UNA RAYA EN EL AGUA

LA NÓMINA

IGNACIO CAMACHO

Si queremos gente competente en la alta Administración hay que buscarla en el mercado y pagarle en consecuencia

LA crisis y la quiebra de las clases medias han traído a la sociedad española un cierto miserabilismo mental en su relación con el dinero, sobre todo con el de los demás. Pariente del viejo pecado nacional de la envidia, que parecía arrumbado cuando nos creíamos nuevos ricos, este sentimiento oscuro cristaliza en un efecto constante de agravio comparativo y en la necesidad de comparar el sueldo propio con el ajeno. Con su proyecto de salario máximo, Podemos ha activado hasta el fondo ese resorte resentido por el que un empleado se consuela de ganar poco si a su jefe le bajan la nómina. El recelo se vuelve pasión morbosa cuando se trata del ámbito público, donde la fobia antipolítica ha generalizado la desconfianza hasta el paroxismo. Con el escrutinio que permiten –ya era hora– las nuevas leyes de transparencia, el español cabreado y empobrecido puede dar rienda suelta a su reconcomio contra esa maldita casta que se lo lleva crudo.

Sin embargo en la política no hay modo honrado de enriquecerse. Al trabajador despedido o al funcionario de pagas recortadas le pueden parecer un exceso altisonante los sueldos de la alta Administración o las Cortes –«chollos», «bicocas» y demás semántica de la mezquindad– pero son más bajos que la media en directivos de grandes empresas. El dirigente político debe cobrar según su responsabilidad y en ese sentido es casi una ignominia lo que gana en España un presidente del Gobierno; más aún si se mide en relación con sus propios colaboradores. Al resto de la nomenclatura no hay que compararlo con lo que gana un currito sino con lo que podría percibir en el sector privado. Y ahí sí hay tela para cortar trajes porque la mayoría de nuestros cuadros de cargos públicos no pasarían una entrevista en un headhunter de élite. Ése es el verdadero problema junto con la proliferación injustificada de personal de fontanería palaciega, una pléyade de pretorianos y asesores incrustados en el presupuesto para aconsejar a sus jefes cómo deben equivocarse.

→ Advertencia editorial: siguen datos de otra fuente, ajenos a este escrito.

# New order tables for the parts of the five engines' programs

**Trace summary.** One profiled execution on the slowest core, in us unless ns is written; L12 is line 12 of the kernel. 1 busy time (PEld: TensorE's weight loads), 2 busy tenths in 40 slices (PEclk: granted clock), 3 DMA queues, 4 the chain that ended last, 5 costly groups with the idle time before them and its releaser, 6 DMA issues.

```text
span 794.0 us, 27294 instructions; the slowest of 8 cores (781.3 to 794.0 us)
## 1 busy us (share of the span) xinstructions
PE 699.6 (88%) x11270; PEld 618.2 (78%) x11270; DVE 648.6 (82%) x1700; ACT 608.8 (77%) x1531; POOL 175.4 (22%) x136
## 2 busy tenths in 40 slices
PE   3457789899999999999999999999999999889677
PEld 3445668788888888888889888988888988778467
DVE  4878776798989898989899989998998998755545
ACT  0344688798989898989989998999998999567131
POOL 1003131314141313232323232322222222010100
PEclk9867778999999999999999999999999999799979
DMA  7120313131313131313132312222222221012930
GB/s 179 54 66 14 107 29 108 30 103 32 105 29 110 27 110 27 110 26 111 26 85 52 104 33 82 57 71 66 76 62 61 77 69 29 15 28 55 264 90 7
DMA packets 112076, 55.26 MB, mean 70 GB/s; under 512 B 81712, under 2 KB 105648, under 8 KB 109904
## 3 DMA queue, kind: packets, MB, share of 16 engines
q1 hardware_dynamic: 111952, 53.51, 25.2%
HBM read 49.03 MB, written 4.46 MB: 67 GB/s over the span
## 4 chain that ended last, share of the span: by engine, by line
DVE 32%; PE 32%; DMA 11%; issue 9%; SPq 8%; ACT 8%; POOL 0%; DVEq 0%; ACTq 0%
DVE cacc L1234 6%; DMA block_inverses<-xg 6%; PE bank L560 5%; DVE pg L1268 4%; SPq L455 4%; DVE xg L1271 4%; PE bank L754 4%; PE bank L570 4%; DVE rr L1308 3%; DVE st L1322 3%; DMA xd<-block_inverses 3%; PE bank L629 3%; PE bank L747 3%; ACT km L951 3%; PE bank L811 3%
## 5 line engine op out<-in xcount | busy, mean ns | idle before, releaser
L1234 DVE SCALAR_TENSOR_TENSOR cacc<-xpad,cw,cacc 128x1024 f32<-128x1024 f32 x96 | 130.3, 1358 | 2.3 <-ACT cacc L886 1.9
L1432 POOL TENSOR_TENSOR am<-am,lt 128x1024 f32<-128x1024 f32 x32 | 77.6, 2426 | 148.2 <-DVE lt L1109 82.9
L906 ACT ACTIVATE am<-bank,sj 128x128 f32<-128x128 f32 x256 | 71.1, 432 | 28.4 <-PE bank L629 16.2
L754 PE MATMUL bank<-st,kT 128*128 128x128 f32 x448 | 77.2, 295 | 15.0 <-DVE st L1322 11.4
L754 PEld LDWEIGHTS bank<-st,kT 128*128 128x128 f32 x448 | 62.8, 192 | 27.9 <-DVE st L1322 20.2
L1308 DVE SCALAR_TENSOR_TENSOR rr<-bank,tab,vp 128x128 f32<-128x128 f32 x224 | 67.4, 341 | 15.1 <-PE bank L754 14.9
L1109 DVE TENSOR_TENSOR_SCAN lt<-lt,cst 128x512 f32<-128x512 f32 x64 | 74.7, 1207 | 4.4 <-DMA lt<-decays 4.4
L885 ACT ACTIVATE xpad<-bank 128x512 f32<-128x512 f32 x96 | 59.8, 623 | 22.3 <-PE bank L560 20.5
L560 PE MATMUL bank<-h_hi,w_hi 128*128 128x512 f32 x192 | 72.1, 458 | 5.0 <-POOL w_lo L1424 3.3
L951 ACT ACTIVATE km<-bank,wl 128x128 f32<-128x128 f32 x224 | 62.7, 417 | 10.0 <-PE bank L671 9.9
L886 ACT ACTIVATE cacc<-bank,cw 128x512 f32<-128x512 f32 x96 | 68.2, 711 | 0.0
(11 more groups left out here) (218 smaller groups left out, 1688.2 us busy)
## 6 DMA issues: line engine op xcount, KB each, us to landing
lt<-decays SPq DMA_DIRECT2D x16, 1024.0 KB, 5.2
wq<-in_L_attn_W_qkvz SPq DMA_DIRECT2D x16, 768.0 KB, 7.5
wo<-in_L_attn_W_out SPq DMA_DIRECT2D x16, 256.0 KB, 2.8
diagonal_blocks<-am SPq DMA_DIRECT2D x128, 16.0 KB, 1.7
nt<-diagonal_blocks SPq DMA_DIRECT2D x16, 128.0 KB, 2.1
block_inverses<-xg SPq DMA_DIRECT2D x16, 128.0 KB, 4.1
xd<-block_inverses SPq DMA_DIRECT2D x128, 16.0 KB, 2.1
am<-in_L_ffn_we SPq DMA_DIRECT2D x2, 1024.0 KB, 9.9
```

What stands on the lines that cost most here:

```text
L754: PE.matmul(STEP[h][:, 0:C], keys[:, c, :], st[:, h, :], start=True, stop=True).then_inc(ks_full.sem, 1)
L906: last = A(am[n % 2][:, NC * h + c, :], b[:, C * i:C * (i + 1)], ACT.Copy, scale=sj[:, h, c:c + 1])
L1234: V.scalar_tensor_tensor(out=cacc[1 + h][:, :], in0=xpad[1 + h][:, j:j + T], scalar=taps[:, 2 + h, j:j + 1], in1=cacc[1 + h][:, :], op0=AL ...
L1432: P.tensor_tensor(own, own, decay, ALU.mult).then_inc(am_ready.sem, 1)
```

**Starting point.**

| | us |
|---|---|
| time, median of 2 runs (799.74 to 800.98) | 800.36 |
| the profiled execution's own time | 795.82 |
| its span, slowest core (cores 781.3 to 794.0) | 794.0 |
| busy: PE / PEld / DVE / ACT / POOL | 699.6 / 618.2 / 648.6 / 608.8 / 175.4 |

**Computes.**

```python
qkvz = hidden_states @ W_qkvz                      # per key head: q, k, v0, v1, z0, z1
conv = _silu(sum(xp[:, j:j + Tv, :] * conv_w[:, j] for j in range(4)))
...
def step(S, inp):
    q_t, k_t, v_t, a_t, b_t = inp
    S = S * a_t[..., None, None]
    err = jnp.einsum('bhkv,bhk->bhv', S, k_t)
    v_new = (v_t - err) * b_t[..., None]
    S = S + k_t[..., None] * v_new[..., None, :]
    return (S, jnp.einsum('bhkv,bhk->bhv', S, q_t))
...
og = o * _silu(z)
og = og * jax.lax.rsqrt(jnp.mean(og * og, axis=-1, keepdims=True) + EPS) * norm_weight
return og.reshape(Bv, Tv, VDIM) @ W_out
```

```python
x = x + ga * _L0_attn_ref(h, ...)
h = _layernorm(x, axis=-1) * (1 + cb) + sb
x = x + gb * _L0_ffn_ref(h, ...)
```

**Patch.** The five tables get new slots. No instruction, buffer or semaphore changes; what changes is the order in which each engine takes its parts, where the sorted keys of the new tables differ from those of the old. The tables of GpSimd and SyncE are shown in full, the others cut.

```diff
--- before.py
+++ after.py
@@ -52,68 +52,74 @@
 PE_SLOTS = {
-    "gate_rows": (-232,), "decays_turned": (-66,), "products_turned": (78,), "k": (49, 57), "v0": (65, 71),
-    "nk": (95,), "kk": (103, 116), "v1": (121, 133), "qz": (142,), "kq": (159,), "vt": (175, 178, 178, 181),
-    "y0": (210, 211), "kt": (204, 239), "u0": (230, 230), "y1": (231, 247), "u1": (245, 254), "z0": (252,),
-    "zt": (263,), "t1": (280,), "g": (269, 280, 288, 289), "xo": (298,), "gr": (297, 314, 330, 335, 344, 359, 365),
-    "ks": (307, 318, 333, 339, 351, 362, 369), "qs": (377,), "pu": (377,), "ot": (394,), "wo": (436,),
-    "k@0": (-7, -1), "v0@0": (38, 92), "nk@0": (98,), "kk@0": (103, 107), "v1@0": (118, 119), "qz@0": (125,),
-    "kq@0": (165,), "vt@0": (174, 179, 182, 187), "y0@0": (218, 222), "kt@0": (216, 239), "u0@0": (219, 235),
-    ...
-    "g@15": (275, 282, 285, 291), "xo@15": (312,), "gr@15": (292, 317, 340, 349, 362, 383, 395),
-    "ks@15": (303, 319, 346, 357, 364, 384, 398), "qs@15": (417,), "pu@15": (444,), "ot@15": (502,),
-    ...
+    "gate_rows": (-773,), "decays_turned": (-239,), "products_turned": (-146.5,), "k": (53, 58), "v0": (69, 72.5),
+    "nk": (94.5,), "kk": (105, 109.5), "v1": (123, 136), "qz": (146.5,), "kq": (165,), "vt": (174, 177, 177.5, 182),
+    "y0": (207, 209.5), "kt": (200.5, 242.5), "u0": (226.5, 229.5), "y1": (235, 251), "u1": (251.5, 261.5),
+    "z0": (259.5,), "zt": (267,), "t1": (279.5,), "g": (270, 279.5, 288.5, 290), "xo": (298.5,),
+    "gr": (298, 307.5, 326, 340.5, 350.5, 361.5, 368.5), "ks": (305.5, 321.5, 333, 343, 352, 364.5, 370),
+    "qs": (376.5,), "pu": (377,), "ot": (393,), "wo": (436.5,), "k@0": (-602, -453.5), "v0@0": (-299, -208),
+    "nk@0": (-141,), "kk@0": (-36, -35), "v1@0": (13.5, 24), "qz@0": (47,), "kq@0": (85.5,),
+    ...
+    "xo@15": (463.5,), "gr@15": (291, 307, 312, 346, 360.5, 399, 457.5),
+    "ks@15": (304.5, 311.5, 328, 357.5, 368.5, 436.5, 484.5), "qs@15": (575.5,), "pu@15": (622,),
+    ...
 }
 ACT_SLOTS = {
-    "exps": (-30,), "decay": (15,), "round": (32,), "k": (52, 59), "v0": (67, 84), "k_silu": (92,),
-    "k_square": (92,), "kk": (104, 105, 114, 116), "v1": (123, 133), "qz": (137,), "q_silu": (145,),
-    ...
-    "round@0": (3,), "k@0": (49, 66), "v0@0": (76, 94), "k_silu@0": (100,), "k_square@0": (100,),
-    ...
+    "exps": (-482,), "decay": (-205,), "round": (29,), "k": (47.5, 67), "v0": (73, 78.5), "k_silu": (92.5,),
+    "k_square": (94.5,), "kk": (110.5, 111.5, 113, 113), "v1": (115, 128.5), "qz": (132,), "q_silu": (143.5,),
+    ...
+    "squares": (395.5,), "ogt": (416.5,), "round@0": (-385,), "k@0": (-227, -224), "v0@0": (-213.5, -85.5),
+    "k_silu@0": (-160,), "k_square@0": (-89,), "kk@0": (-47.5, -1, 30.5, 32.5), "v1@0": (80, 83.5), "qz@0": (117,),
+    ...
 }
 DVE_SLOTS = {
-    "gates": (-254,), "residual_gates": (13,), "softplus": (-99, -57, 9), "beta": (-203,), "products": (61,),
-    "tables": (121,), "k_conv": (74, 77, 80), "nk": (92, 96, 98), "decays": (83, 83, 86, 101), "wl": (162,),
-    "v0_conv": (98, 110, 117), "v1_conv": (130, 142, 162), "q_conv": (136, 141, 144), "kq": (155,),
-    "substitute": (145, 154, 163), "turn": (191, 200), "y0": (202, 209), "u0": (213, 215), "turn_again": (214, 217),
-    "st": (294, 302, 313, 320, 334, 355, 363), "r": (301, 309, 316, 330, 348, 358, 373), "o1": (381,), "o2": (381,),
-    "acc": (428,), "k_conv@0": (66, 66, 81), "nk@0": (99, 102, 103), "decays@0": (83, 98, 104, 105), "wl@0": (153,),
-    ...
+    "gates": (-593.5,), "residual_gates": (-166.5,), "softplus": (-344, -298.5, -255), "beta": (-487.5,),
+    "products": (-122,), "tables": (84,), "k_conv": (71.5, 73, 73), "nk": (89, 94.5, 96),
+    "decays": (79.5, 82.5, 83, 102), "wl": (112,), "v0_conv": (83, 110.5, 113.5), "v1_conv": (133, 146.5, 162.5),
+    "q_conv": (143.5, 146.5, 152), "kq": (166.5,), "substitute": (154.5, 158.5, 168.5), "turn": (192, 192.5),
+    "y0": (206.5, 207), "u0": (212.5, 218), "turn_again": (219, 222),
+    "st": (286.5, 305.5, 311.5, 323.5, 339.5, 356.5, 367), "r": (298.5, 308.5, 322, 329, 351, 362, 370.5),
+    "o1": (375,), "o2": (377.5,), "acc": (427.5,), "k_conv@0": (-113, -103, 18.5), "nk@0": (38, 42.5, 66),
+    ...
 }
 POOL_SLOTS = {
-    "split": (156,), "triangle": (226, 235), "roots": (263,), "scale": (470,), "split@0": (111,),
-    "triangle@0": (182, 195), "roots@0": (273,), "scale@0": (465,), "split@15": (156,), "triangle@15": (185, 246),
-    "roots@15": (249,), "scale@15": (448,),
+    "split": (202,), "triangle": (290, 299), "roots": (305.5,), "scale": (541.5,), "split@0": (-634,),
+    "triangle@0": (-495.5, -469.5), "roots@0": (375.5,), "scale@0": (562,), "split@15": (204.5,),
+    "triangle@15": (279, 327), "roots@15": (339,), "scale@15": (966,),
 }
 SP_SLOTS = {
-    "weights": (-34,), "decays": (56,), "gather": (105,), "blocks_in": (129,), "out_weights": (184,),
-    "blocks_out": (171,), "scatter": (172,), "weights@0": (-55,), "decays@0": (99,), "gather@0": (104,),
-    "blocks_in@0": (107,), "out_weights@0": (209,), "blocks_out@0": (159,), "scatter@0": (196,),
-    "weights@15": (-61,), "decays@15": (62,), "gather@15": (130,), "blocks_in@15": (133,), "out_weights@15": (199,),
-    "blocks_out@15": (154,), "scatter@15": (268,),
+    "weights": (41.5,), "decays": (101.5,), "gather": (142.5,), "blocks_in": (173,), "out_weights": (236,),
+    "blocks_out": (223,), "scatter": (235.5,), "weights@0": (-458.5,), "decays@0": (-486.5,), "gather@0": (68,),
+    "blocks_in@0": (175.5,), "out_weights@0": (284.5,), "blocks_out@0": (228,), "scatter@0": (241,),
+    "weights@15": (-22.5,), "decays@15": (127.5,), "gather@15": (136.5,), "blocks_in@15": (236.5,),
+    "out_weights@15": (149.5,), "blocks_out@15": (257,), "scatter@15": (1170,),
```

El portal «transparente» del Gobierno deja ver un organigrama poco funcional, sobrecargado de subalternos y con demasiadas cesantías y subvenciones. Una visión incompleta sin el correlato de las autonomías, diputaciones y ayuntamientos, que es donde funciona a todo trapo la gran máquina de colocar que es el poder. Pero aunque el grueso de la opinión pública cargue las tintas con el presunto desparrame salarial, que no es suntuoso sin ser austero, lo que hay que preguntarse es quién queremos que vaya a la política a dirigir nuestros destinos. Si deseamos gente competente y capaz hay que buscarla en el mercado y pagarle en consecuencia. Da la impresión de que la sociedad prefiere una dirigencia de mediocres, en coherencia con el clásico imaginario funcionarial español. Seamos cicateros, pues: quizá un país con mentalidad de pobre merezca una política de muertos de hambre.